AI Deskilling: We Warned You.
Smart machines, dumb users?

We have all heard of AI brain rot, AI psychosis, and AI slop. If you spend any time online, it’s quite obvious that the combination of social media and AI isn’t exactly healthy for your neurons. What isn’t talked about as often is the mental impact of using AI at work, despite it being potentially more damaging. Thankfully, this issue is now beginning to receive headline coverage. But most publications fall short of explaining why using AI at work can be so harmful and totally neglect to mention that we were warned about all of these issues from the start. Welcome to the world of AI deskilling.
Business Insider recently published one of these articles. The piece profiles Josh Anderson, a highly experienced software consultant, who shared his experience developing a new app, Road Trip Ninja. He conducted a little experiment and tried to get AI to write the entire codebase. Initially, things went great, but as the code ballooned past 100,000 lines, and interactions with the chatbot grew from minutes to hours, Anderson became increasingly frustrated when progress slowed to a halt.
Of course, this was just an experiment; Anderson could have stepped in at any time and coded the app himself, even if sorting out such a huge block of AI-generated code with very few in-code comments is insanely difficult. But Anderson’s experience highlighted a glaring problem. You see, even Anthropic has found that using generative AI coding tools dramatically reduces a coder’s skills in debugging and code comprehension. So, with the direction the software industry is heading, could a coder actually step in and finish what the AI couldn’t? This article explains that Anderson’s experience “raised questions about the real impact of AI on skill retention and development” and that it “highlights a broader concern among workplace researchers: the risk of deskilling in an environment increasingly reliant on AI.”
Given that this is an industry-wide issue, the article didn’t just look at Josh’s experiment. It also highlighted that developers admitted to finding tasks considerably more challenging during Claude’s recent outage, which rendered their AI assistant useless and indicated a “dangerous dependency.”
This issue has a variety of names and similar explanations that the article quickly glances over.

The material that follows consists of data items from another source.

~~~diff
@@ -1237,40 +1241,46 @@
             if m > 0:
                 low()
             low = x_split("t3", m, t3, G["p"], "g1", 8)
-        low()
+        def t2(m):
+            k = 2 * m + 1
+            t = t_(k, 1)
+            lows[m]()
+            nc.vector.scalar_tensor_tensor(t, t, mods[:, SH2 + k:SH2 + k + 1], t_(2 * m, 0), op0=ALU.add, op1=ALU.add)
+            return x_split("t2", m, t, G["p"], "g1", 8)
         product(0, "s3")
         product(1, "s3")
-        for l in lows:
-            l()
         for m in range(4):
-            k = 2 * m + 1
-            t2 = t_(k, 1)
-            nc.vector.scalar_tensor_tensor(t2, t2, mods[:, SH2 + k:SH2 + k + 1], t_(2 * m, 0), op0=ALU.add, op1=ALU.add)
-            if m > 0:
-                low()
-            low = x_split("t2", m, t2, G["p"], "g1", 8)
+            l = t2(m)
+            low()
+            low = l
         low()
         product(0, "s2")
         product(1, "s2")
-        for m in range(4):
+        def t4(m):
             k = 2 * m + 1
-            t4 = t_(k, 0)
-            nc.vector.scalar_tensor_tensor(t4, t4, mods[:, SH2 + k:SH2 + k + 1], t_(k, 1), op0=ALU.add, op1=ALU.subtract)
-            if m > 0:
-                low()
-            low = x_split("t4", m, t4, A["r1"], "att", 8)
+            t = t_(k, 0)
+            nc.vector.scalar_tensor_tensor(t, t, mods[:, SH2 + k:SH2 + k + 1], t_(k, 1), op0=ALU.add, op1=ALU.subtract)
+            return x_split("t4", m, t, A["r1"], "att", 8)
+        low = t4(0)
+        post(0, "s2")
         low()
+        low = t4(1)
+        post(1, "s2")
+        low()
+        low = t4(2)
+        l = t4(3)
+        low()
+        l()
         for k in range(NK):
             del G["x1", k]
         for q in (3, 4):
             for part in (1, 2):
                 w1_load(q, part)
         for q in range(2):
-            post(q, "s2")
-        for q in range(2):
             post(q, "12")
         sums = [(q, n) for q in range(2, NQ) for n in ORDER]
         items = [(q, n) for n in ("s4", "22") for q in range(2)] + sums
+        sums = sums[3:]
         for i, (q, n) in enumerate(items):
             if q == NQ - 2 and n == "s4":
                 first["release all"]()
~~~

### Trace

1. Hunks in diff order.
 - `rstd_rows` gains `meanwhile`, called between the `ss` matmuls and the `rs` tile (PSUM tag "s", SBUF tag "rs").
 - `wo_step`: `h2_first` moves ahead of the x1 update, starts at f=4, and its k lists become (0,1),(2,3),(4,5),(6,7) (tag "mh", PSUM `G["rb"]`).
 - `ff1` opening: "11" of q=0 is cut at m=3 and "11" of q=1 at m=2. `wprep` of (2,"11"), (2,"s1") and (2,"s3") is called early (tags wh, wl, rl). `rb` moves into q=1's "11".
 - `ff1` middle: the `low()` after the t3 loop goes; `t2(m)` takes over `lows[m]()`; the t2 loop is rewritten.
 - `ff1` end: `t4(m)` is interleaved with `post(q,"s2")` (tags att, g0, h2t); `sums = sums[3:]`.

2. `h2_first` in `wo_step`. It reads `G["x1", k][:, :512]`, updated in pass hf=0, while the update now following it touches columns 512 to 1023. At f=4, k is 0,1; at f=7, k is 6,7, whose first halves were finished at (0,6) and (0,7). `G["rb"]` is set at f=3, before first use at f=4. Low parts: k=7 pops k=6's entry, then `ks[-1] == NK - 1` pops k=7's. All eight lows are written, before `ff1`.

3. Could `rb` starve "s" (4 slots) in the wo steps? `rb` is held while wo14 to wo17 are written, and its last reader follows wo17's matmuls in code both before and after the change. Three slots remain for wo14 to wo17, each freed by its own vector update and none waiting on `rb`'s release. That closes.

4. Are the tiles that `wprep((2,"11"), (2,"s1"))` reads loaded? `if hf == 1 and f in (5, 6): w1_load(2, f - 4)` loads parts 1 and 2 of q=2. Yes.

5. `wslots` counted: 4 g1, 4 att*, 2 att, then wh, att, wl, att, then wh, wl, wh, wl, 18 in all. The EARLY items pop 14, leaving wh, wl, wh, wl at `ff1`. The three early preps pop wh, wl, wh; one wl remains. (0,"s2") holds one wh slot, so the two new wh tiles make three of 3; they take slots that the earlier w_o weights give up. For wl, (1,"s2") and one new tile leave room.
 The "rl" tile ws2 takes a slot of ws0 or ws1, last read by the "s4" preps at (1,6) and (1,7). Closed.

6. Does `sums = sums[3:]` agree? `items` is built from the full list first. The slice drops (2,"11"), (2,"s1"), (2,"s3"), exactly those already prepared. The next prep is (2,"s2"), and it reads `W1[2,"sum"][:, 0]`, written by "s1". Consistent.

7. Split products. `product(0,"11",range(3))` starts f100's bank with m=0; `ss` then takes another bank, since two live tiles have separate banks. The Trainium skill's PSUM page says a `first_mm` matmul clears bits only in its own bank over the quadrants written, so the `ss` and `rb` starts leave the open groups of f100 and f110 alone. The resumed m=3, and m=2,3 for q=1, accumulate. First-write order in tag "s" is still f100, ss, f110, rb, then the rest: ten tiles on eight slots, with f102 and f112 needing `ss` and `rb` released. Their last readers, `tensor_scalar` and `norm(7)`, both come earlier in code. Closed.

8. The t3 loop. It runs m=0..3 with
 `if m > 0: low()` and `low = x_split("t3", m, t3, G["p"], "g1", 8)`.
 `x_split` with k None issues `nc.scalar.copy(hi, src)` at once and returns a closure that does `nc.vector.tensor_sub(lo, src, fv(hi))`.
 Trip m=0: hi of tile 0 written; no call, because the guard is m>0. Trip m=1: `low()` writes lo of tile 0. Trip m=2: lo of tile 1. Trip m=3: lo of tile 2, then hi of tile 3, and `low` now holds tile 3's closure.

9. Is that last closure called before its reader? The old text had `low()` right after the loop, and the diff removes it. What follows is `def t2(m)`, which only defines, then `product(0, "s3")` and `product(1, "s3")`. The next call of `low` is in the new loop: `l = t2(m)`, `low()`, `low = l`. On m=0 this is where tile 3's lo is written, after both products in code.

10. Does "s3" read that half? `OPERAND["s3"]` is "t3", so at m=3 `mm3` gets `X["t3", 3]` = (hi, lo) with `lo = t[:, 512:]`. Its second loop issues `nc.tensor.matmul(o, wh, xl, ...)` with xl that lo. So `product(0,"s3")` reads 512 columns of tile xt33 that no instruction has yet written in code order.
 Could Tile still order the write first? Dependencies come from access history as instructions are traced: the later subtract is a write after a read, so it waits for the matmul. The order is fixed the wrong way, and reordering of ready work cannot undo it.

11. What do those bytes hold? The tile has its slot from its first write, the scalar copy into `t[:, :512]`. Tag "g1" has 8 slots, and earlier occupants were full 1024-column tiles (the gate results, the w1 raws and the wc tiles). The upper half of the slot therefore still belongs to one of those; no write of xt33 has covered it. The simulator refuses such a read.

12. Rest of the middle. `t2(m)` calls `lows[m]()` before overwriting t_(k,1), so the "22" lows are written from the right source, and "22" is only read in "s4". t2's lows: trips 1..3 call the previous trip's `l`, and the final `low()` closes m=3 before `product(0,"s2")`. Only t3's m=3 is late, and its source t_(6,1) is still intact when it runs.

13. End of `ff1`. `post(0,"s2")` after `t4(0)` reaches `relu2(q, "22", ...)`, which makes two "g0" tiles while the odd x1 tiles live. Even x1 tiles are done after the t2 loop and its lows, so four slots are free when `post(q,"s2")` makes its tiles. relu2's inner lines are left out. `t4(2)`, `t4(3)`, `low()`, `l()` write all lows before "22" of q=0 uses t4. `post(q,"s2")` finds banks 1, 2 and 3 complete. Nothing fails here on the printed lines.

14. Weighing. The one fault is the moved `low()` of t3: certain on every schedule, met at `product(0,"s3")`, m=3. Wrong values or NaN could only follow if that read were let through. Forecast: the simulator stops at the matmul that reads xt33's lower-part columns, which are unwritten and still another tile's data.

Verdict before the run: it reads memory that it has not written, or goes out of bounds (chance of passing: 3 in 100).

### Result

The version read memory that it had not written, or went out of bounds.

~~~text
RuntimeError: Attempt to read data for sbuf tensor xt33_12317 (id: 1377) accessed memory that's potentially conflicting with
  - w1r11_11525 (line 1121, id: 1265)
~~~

For example, Josh Nosta calls it the “AI rebound effect.” He describes it as when an AI-driven increase in productivity hides a decrease in skill levels. As he put it:
“When automation handles the details, situational awareness dulls. And in that context, we scan less, anticipate less, and make fewer micro-adjustments. Simply put, the mental models we rely on to navigate complex situations shrink because the system is doing what we once did ourselves. Over time, this isn’t just about pausing a skill; it may be more akin to erosion. And when the technology steps away, the skill doesn’t simply return to baseline. It can come back lower.”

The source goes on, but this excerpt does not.